Directions for this task - Between the line containing "- **The slow" and the line containing "- **The sixth" lies a run of lines; give that run again exactly, with both of those lines, and nothing else from the entries below.

Collection entries:
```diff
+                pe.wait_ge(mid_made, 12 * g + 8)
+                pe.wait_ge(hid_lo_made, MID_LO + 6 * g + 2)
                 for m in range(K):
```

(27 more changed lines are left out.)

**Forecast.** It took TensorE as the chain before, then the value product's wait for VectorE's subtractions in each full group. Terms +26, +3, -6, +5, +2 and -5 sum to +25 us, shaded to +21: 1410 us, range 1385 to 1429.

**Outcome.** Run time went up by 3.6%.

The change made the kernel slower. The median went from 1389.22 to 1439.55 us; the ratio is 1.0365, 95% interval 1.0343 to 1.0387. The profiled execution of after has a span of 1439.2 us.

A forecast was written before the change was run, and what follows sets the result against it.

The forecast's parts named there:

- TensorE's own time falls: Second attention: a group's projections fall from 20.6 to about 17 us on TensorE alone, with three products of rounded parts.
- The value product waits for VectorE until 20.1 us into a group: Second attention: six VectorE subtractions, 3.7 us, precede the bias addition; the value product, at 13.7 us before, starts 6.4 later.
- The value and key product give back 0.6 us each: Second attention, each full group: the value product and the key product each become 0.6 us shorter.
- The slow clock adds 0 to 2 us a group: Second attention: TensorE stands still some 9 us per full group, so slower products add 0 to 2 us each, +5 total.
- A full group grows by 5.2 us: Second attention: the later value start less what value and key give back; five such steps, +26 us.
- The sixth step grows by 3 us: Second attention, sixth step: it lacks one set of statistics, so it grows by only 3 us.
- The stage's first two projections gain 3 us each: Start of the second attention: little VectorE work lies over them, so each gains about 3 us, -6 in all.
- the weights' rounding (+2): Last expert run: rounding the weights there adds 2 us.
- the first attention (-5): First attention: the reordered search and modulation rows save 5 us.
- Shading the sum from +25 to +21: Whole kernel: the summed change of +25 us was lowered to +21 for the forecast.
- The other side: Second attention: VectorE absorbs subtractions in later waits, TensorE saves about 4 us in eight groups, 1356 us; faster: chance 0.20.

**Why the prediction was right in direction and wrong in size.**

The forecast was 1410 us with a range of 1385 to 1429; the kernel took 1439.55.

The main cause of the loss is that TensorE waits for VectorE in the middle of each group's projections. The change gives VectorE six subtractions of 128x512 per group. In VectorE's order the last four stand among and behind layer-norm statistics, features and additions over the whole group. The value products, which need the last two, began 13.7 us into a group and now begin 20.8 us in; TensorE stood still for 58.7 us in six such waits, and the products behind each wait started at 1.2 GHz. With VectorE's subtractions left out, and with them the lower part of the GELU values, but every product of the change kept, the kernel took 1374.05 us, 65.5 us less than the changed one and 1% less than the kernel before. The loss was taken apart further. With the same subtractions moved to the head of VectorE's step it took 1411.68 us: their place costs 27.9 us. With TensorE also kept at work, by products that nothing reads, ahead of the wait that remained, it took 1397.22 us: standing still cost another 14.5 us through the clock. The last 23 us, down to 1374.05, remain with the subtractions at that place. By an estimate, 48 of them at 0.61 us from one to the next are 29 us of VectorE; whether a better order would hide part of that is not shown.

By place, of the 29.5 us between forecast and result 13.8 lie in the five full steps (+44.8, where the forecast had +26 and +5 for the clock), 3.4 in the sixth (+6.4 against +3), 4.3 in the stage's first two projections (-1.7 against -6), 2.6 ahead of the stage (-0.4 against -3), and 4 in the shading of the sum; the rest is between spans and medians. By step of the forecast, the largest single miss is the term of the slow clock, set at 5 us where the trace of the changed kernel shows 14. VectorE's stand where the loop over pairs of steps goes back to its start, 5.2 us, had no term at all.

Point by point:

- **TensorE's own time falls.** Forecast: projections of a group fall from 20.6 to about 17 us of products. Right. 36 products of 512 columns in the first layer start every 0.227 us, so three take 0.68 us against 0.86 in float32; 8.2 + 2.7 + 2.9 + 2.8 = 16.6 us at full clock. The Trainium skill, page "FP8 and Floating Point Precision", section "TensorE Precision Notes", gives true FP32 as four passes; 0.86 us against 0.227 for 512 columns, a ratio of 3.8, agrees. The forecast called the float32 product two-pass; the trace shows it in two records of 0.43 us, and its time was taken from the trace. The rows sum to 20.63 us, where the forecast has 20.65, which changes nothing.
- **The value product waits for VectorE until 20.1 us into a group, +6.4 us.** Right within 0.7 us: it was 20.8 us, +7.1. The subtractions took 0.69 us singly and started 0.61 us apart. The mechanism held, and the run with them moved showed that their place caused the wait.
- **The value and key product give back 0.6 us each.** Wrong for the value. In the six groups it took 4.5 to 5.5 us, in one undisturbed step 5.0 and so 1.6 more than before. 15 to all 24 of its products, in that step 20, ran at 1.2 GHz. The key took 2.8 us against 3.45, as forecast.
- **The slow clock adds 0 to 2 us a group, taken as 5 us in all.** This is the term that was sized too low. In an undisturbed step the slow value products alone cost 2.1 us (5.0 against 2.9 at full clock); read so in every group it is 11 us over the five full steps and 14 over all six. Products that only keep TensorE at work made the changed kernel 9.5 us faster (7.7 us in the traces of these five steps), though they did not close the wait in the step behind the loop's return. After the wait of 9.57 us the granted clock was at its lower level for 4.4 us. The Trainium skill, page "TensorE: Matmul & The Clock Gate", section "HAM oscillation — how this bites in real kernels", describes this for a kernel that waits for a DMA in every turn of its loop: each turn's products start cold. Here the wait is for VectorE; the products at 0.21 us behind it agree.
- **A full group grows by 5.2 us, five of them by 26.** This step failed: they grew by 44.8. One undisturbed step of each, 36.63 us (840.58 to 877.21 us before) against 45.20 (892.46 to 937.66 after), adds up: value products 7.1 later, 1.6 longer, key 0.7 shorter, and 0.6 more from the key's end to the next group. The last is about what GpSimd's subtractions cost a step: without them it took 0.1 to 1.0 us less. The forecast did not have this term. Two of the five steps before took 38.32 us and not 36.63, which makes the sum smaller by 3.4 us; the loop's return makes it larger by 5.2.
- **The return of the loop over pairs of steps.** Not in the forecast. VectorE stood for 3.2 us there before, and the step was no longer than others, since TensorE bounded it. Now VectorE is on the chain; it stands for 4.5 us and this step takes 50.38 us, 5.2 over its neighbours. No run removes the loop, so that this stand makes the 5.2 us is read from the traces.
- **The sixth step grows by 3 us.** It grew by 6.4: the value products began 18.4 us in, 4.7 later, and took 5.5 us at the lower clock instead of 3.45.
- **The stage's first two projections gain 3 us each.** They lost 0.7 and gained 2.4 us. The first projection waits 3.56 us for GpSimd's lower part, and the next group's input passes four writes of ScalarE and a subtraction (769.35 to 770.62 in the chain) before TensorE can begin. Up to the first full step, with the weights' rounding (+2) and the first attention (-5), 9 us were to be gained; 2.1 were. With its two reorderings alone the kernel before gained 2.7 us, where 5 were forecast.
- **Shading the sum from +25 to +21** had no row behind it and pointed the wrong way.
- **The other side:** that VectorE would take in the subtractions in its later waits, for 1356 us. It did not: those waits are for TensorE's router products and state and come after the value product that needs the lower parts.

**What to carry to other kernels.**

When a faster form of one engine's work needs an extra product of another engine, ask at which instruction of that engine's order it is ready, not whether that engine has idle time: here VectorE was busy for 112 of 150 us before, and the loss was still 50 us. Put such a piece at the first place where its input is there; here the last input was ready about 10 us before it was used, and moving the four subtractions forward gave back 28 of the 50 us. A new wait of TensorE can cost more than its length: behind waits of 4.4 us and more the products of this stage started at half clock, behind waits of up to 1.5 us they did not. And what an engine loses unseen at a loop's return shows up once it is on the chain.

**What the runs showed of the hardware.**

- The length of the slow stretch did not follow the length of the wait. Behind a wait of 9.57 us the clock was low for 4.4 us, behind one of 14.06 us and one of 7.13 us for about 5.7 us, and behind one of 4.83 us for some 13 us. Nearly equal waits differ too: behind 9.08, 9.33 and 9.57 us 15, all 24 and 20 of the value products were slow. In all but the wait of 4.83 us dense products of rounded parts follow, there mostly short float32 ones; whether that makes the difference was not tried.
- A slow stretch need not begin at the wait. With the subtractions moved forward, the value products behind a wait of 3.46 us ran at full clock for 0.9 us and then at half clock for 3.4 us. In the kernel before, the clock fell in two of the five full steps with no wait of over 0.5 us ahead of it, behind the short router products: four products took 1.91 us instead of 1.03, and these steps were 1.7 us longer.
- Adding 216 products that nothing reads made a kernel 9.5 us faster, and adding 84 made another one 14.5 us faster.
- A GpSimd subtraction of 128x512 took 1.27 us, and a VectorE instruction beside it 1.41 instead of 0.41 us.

Expected answer -
- **The slow clock adds 0 to 2 us a group, taken as 5 us in all.** This is the term that was sized too low. In an undisturbed step the slow value products alone cost 2.1 us (5.0 against 2.9 at full clock); read so in every group it is 11 us over the five full steps and 14 over all six. Products that only keep TensorE at work made the changed kernel 9.5 us faster (7.7 us in the traces of these five steps), though they did not close the wait in the step behind the loop's return. After the wait of 9.57 us the granted clock was at its lower level for 4.4 us. The Trainium skill, page "TensorE: Matmul & The Clock Gate", section "HAM oscillation — how this bites in real kernels", describes this for a kernel that waits for a DMA in every turn of its loop: each turn's products start cold. Here the wait is for VectorE; the products at 0.21 us behind it agree.
- **A full group grows by 5.2 us, five of them by 26.** This step failed: they grew by 44.8. One undisturbed step of each, 36.63 us (840.58 to 877.21 us before) against 45.20 (892.46 to 937.66 after), adds up: value products 7.1 later, 1.6 longer, key 0.7 shorter, and 0.6 more from the key's end to the next group. The last is about what GpSimd's subtractions cost a step: without them it took 0.1 to 1.0 us less. The forecast did not have this term. Two of the five steps before took 38.32 us and not 36.63, which makes the sum smaller by 3.4 us; the loop's return makes it larger by 5.2.
- **The return of the loop over pairs of steps.** Not in the forecast. VectorE stood for 3.2 us there before, and the step was no longer than others, since TensorE bounded it. Now VectorE is on the chain; it stands for 4.5 us and this step takes 50.38 us, 5.2 over its neighbours. No run removes the loop, so that this stand makes the 5.2 us is read from the traces.
- **The sixth step grows by 3 us.** It grew by 6.4: the value products began 18.4 us in, 4.7 later, and took 5.5 us at the lower clock instead of 3.45.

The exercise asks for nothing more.